Tammy Livingston v. Jay Livingston Music, Inc.

142 F.4th 433
CourtCourt of Appeals for the Sixth Circuit
DecidedJuly 7, 2025
Docket24-5263
StatusPublished
Cited by1 cases

This text of 142 F.4th 433 (Tammy Livingston v. Jay Livingston Music, Inc.) is published on Counsel Stack Legal Research, covering Court of Appeals for the Sixth Circuit primary law. Counsel Stack provides free access to over 12 million legal documents including statutes, case law, regulations, and constitutions.

Bluebook
Tammy Livingston v. Jay Livingston Music, Inc., 142 F.4th 433 (6th Cir. 2025).

Opinion

RECOMMENDED FOR PUBLICATION Pursuant to Sixth Circuit I.O.P. 32.1(b) File Name: 25a0176p.06

UNITED STATES COURT OF APPEALS FOR THE SIXTH CIRCUIT

┐ TAMMY LIVINGSTON, individually and as beneficiary │ and Co-Trustee of the Livingston Music Interest Trust │ and as beneficiary of the Tammy Livingston Music │ Interest Trust, │ No. 24-5263 Plaintiff-Appellant, > │ │ v. │ │ JAY LIVINGSTON MUSIC, INC., a Tennessee │ corporation; TRAVILYN LIVINGSTON, in her individual │ capacity, │ Defendants-Appellees. │ ┘

Appeal from the United States District Court for the Middle District of Tennessee at Nashville. No. 3:22-cv-00532—Waverly D. Crenshaw, Jr., District Judge.

Argued: December 12, 2024

Decided and Filed: July 7, 2025

Before: SILER, CLAY, and READLER, Circuit Judges. _________________

COUNSEL

ARGUED: Jonathan M. Wolf, JONATHAN M. WOLF, PLLC, Nashville, Tennessee, for Appellant. Tim Warnock, LOEB & LOEB LLP, Nashville, Tennessee, for Appellee. ON BRIEF: Jonathan M. Wolf, JONATHAN M. WOLF, PLLC, Nashville, Tennessee, for Appellant. Tim Warnock, Keane Barger, LOEB & LOEB LLP, Nashville, Tennessee, for Appellee.

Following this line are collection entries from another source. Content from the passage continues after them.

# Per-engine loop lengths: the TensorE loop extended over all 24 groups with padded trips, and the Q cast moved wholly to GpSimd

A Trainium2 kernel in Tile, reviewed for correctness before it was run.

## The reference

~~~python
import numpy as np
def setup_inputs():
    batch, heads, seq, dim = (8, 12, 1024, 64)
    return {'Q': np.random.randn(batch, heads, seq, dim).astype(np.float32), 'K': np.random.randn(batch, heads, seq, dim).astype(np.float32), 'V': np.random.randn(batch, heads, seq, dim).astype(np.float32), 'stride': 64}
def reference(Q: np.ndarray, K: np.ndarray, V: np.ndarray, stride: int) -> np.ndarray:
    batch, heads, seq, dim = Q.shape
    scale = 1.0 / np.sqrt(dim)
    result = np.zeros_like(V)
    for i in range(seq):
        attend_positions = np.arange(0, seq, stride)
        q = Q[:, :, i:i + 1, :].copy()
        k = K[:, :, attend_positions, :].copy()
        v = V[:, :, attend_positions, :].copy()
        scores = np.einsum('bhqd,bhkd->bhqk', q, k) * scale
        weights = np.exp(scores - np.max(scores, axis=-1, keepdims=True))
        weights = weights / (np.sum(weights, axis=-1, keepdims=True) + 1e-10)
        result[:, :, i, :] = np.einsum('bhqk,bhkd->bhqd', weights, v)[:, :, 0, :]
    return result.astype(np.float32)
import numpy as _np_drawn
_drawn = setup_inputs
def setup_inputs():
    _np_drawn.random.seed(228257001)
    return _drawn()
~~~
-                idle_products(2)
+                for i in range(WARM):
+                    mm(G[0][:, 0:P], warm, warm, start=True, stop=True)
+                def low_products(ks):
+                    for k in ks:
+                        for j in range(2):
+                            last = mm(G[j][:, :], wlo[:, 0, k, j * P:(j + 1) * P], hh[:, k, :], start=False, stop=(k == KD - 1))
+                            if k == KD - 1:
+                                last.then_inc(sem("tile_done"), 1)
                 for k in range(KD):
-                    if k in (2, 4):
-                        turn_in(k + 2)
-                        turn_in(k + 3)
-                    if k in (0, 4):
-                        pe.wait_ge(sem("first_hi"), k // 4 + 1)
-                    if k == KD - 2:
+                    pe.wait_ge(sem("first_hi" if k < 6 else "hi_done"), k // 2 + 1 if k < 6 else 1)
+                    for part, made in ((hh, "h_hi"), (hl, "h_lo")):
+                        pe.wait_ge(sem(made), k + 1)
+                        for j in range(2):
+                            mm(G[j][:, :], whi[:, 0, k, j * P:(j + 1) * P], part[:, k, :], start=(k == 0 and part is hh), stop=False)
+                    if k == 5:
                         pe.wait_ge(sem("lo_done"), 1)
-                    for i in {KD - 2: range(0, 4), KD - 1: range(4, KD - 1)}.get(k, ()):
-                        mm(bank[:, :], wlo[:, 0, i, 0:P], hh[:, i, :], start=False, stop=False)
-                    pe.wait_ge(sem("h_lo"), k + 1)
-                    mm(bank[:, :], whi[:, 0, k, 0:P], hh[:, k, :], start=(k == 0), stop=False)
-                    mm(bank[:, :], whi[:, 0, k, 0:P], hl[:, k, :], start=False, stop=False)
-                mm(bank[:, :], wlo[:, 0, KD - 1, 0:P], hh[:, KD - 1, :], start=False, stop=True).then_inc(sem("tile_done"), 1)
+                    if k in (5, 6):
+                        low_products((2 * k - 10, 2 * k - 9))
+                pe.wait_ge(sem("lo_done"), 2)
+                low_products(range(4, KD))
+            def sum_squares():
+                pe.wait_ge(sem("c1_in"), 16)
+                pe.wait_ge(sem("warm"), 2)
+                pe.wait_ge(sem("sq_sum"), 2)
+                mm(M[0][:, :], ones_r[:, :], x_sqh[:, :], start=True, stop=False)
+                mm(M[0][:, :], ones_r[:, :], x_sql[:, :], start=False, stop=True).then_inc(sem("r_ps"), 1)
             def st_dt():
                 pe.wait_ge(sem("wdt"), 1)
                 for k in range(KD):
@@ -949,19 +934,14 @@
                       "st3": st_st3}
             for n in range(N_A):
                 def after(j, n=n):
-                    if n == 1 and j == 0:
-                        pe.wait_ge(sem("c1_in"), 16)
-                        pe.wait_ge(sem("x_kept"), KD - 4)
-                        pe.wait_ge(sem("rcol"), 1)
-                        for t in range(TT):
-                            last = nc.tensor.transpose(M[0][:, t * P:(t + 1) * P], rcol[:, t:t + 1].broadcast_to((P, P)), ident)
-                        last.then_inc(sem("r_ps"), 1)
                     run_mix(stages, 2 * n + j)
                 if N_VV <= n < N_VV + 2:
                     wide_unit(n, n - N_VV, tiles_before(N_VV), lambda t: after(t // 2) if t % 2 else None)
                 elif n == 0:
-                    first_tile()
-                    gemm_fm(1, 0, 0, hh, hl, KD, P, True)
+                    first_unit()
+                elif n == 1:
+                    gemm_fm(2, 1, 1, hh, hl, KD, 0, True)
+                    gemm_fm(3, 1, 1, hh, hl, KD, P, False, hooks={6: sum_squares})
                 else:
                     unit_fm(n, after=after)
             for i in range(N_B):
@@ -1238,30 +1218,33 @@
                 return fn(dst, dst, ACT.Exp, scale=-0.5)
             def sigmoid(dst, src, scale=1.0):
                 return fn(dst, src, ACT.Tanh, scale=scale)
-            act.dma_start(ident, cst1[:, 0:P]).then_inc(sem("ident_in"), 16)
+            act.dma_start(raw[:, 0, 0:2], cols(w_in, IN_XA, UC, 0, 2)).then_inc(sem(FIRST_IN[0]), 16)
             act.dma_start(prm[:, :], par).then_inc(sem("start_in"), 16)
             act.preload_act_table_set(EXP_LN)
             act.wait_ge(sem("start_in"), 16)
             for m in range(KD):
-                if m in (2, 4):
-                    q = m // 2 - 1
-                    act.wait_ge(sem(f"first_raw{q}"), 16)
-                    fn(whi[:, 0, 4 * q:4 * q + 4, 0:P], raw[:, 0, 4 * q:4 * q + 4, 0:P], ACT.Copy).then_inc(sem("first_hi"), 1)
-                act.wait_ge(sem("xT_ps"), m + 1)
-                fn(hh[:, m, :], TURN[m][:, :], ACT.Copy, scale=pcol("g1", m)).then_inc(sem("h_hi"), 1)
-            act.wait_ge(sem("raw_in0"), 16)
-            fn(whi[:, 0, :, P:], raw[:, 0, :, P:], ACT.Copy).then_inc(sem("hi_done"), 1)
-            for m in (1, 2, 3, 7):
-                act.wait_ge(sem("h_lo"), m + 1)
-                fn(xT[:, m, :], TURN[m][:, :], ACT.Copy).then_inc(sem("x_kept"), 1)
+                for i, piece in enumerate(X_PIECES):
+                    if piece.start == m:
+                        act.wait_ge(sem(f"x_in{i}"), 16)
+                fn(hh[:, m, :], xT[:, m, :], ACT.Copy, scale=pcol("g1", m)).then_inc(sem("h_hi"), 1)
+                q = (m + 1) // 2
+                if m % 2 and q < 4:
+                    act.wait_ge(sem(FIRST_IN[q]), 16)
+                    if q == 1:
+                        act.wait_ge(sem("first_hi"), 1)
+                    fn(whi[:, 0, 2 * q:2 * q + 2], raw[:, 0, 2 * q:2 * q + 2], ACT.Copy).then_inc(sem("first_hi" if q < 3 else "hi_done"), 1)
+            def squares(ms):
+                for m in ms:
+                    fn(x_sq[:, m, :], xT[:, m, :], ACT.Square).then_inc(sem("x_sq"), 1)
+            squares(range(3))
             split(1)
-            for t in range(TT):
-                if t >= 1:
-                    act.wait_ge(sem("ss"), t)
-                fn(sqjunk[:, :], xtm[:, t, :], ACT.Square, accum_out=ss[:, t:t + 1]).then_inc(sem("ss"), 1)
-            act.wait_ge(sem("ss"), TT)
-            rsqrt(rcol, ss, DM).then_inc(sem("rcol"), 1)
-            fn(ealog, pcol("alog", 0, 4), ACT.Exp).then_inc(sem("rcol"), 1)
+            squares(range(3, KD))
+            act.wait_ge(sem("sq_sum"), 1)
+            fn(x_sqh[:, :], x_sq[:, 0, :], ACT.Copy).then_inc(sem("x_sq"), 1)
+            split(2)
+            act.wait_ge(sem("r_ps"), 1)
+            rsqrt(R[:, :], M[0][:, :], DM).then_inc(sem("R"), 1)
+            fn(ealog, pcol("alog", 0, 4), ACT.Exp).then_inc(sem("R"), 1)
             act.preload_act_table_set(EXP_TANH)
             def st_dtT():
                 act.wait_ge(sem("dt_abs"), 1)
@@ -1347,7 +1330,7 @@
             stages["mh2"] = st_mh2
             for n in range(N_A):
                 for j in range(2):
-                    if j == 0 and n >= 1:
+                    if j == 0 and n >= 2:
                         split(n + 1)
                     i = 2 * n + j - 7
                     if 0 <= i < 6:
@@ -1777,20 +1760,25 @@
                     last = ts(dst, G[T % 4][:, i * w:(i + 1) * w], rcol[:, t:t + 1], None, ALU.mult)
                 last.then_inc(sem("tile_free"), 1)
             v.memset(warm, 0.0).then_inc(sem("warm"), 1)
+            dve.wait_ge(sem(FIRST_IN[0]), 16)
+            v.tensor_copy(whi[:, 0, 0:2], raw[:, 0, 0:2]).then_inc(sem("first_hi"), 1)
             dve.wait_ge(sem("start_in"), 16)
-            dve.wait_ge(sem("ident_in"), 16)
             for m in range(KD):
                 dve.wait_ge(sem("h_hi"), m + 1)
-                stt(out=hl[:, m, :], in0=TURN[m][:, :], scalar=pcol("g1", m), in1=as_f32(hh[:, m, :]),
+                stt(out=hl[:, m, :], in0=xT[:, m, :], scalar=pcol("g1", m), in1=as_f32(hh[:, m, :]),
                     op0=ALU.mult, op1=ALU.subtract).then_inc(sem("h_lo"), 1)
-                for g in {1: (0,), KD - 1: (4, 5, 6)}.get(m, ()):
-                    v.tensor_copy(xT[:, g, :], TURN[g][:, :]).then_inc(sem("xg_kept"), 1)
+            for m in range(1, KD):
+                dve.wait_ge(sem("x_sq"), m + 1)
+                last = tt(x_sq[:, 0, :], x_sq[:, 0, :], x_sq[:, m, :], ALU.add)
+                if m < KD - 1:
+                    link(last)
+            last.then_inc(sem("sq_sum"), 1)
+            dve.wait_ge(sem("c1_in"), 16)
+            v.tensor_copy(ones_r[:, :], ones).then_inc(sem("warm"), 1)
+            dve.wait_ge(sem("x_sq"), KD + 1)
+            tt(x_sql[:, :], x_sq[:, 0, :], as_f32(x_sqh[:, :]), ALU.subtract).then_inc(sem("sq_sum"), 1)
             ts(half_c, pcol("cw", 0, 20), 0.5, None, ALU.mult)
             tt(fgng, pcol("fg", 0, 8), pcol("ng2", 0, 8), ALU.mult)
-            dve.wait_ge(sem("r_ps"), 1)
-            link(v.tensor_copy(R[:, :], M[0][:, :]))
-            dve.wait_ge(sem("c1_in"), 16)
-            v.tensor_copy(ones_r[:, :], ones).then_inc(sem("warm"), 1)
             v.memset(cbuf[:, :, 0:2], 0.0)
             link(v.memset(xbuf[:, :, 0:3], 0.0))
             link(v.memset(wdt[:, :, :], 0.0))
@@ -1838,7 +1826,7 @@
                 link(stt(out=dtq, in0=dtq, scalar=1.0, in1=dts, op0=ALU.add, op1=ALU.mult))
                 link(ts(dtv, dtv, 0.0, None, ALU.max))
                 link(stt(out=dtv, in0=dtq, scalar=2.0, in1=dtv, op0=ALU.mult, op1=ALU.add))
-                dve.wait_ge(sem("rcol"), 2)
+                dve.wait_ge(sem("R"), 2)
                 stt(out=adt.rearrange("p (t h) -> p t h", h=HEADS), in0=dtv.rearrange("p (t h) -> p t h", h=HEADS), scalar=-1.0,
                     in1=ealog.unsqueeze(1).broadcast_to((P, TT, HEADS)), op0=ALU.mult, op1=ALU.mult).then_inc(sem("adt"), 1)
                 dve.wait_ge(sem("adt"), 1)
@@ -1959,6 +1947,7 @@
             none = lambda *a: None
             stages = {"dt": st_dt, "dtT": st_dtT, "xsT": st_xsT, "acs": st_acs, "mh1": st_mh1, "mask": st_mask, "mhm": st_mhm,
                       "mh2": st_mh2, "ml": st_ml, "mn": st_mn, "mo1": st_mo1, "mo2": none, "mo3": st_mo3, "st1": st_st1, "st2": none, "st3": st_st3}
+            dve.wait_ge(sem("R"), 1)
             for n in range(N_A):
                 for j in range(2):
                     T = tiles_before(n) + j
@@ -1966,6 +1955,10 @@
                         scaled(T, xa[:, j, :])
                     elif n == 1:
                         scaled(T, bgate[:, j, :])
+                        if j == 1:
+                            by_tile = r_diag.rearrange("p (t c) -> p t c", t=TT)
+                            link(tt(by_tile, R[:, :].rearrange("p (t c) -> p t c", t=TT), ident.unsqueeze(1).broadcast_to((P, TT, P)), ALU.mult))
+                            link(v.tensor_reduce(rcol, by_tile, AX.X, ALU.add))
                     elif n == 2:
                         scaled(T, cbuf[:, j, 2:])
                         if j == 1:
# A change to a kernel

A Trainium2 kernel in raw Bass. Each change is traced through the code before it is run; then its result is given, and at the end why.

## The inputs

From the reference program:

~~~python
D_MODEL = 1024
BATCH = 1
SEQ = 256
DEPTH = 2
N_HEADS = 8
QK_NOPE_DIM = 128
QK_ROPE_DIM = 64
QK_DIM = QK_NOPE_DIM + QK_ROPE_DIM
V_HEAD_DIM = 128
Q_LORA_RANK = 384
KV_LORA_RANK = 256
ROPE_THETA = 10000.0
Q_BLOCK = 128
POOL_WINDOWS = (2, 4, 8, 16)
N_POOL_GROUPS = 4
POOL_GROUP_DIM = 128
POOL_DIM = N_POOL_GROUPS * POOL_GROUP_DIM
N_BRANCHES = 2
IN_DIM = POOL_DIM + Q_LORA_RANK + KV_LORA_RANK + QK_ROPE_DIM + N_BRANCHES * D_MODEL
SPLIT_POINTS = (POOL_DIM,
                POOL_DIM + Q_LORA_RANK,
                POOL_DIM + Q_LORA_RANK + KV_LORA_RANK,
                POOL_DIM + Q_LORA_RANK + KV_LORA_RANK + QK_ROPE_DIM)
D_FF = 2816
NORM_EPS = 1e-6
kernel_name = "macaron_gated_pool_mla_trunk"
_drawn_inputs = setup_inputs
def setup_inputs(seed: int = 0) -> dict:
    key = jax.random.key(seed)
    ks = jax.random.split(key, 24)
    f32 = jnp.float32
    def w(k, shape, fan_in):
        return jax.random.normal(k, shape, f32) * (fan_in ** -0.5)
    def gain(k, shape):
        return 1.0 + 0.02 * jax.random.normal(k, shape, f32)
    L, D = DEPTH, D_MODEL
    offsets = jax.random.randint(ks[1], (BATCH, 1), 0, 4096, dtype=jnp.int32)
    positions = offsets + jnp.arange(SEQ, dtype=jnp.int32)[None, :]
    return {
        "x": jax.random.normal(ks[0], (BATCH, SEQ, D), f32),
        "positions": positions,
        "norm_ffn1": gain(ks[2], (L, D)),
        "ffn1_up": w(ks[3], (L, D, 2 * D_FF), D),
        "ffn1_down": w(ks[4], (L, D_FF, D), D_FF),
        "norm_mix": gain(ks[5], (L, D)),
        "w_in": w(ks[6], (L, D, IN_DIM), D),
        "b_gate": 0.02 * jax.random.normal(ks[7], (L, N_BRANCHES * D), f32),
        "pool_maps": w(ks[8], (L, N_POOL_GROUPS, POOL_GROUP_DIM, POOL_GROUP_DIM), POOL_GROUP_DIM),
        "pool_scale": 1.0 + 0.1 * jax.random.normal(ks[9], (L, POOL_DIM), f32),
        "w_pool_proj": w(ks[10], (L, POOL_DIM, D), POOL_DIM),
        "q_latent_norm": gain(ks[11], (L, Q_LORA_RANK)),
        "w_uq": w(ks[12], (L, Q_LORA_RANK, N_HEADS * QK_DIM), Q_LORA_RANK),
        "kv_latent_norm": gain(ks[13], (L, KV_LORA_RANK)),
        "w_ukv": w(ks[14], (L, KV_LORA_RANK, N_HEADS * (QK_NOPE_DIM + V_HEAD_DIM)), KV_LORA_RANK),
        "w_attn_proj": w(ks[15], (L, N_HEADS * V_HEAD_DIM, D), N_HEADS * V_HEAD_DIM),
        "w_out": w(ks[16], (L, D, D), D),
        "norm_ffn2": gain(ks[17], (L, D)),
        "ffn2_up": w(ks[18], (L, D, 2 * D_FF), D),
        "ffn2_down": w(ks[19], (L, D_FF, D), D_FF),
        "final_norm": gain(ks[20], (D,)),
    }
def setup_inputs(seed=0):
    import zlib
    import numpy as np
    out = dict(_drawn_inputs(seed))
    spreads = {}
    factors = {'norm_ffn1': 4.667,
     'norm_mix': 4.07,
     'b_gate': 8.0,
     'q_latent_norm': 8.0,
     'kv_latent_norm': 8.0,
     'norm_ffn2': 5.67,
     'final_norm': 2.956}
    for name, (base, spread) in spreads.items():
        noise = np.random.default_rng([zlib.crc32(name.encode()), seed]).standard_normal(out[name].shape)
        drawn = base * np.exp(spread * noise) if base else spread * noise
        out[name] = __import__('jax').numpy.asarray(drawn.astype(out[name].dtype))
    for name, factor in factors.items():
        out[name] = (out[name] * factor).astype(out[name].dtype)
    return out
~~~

READLER, J., delivered the opinion of the court in which SILER and CLAY, JJ., concurred. READLER, J. (pp. 13–16), also delivered a separate concurring opinion. No. 24-5263 Livingston v. Jay Livingston Music, Inc., et al. Page 2

_________________

OPINION _________________

CHAD A. READLER, Circuit Judge. In all its many forms, music is a powerful influence. One of music’s great gifts is its knack for soothing the mind. Think of the way listening to your favorite song takes you to a place where, at least temporarily, life’s frustrations are quickly set aside. Music’s perhaps most endearing quality is its ability to unite. Whether it be a song, an artist, or an ensemble, each has its own way of joining those of different backgrounds in a shared passion. See generally Raymond MacDonald, The Social Functions of Music, in Routledge International Handbook of Music Psychology in Education and Community 5–21 (Andrea Creech, Donald A. Hodges & Susan Hallam eds., 2021). In the words of one enduring performer, “music seems to be the common denomination that brings us all together. Music cuts through all boundaries and goes right to the soul.” Id. at 5 (quoting Willie Nelson).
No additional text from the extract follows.